‘Thermometer’ molecule confirmed on exoplanet WASP-31b
By Kate Blackwood
Chromium hydride (CrH), a molecule that’s relatively rare and particularly sensitive to temperature, is useful as a “thermometer for stars,” according to astronomer Laura Flagg, because it’s abundant only in a narrow range between 1,200-2,000 degrees Kelvin.
Flagg, a research associate in astronomy in the College of Arts and Sciences (A&S), has used this and other metal hydrides to determine the temperature of cool stars and brown dwarfs. In theory, she said, chromium hydride could do the same for hot Jupiter exoplanets, which are comparable in temperature to brown dwarfs – if these particular molecules are present in exoplanet atmospheres. Previous research, at low resolution, hinted that they are.
Now, Flagg and a Cornell-led team of researchers have confirmed, using high-resolution spectral observations, the presence of chromium hydride in an exoplanet atmosphere of the hot Jupiter WASP-31b, opening the door to use this temperature-sensitive molecule species as a “thermometer” to determine the temperature and other characteristics in exoplanets.
Flagg is lead author of “ExoGemS Detection of a Metal Hydride in an Exoplanet Atmosphere at High Spectral Resolution,” published Aug. 16 in ApJ Letters. Co-authors include: Ray Jayawardhana, the Hans A. Bethe Professor and professor of astronomy (A&S); Jake D. Turner, Hubble Research Fellow in the Cornell Center for Astrophysics & Planetary Science; Ryan J. MacDonald, previously a research associate at the Carl Sagan Institute and now a NASA Sagan Fellow at the University of Michigan; and Adam Langeveld, postdoctoral researcher in astronomy (A&S). Flagg, Turner and Langeveld are members of Jayawardhana's research group.
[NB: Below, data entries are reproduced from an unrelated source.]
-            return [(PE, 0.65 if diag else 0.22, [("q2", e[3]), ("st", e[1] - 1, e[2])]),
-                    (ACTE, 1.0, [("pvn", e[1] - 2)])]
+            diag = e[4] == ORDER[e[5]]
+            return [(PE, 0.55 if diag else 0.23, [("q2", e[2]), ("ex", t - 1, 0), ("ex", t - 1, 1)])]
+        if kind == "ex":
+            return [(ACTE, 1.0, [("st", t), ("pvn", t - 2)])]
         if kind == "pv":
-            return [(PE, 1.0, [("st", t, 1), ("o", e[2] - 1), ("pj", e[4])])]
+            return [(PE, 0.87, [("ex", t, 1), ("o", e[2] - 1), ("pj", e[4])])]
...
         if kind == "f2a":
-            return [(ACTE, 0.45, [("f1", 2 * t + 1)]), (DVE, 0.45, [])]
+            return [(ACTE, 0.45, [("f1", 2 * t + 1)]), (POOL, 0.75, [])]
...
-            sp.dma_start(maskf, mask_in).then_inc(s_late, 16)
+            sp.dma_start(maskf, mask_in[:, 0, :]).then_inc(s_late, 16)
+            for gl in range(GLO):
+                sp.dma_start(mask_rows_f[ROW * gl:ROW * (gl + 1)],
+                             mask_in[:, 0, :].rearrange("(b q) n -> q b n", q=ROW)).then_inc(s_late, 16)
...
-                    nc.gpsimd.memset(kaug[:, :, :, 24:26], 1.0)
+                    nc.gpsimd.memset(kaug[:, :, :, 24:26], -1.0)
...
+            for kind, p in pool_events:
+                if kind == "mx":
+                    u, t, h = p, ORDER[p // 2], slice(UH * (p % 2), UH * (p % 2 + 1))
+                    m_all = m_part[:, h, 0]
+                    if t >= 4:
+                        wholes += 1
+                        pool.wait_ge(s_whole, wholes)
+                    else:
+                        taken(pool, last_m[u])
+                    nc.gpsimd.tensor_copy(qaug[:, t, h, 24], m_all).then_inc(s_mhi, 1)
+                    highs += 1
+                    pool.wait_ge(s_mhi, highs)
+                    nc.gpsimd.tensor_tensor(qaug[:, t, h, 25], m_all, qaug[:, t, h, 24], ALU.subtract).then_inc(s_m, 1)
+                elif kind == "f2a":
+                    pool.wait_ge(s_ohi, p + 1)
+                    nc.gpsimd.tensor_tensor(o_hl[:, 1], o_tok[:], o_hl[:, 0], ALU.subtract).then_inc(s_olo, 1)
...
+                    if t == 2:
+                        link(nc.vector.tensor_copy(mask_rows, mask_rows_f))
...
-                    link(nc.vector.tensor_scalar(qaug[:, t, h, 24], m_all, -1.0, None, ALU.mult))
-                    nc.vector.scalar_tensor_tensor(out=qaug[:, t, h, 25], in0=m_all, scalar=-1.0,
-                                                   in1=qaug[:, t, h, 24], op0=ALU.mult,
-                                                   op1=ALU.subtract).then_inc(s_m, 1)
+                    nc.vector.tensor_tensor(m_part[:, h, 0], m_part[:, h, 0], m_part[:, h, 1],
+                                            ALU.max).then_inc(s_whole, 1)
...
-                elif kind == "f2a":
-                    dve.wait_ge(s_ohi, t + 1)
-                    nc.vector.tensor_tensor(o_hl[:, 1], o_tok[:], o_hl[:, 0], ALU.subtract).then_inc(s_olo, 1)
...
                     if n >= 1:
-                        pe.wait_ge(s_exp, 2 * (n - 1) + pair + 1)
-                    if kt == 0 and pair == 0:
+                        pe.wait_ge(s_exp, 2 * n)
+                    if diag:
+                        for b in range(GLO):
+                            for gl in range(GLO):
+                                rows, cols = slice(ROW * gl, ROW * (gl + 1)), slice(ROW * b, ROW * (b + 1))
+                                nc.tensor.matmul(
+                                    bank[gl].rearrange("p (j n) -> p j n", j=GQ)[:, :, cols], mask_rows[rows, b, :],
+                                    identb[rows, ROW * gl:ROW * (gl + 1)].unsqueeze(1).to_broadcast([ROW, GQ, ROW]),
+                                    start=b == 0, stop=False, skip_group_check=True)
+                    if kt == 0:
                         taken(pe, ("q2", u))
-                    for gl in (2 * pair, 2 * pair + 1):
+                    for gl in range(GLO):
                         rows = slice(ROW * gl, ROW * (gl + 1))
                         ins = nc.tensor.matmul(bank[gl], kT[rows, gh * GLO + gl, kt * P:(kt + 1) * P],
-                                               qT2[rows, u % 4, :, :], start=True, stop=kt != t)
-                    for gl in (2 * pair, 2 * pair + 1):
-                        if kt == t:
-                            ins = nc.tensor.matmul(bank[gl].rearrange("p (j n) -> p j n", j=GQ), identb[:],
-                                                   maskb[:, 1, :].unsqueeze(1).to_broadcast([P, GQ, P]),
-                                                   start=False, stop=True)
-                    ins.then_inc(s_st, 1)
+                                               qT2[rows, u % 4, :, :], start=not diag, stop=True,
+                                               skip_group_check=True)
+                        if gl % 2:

Chromium hydride has no previous confirmed detections in any exoplanet, and this marks the first detection of a metal hydride from a high-resolution exoplanet spectrum, the researchers wrote.
The definitive detection of metal hydrides in WASP-31b is an important advancement in the understanding of hot giant planet atmospheres, Flagg said, although the discovery doesn’t give new information about the individual planet. Discovered in 2011, WASP-31b orbits an F5 star once every 3.4 days. It has an extremely low density, even for a giant planet, and the new study confirms its equilibrium temperature at 1,400 Kelvin – in range for chromium hydride.
“Chromium hydride molecules are very temperature sensitive,” Flagg said. “At hotter temperatures you see just chromium alone. And at lower temperatures it turns into other things. So there’s only a specific temperature range, about 1,200 to 2,200 Kelvin, where chromium hydride is seen in large abundances.”
In our solar system, the only detected occurrence of this molecule is in sunspots, Flagg said: the sun is too hot (around 6,000 K on the surface) and all other objects are too cool.
In her research, Flagg uses high-resolution spectroscopy to detect and analyze exoplanet atmospheres, comparing the overall light from the system when the planet is to the side of the star against when the planet is in front of the star, blocking some of the star’s light. Certain elements block more light at certain wavelengths and less light at other wavelengths, revealing what elements are in the planet.
“High spectral resolution means we have very precise wavelength information,” Flagg said. “We can get thousands of different lines. We combine them using various statistical methods, using a template – an approximate idea of what the spectrum looks like – and we compare it to the data and we match it up. If it matches well, there’s a signal. We try all the different templates, and in this case the chromium hydride template produced a signal.”
Chromium is rare, even at the right temperature, so researchers need sensitive instruments and telescopes, Flagg said.
To analyze WASP-31b, the researchers used high-resolution spectra from one new observation in March 2022 as part of the Exoplanets with Gemini Spectroscopy survey from Hawaii‘s Maunakea, using Gemini Remote Access to CFHT ESPaDOnS Spectrograph (GRACES). They supplemented the GRACES data with archival data taken in 2017, which was not intended to look for metal hydrides.
“Part of our data for this paper was old data that was on the very edge of the data set. You wouldn’t have looked for it,” Flagg said. She is now on the lookout for chromium hydride and other metal hydrides in other exoplanets – and the evidence may already exist.
“I’m hoping that this paper will encourage other researchers to look in their data for chromium hydride and other metal hydrides,” Flagg said. “We think it should be there. Hopefully we’ll get more data that will be suitable for looking for chromium hydride and eventually build up a sample size to look for trends.”
Kate Blackwood is a writer for the College of Arts and Sciences.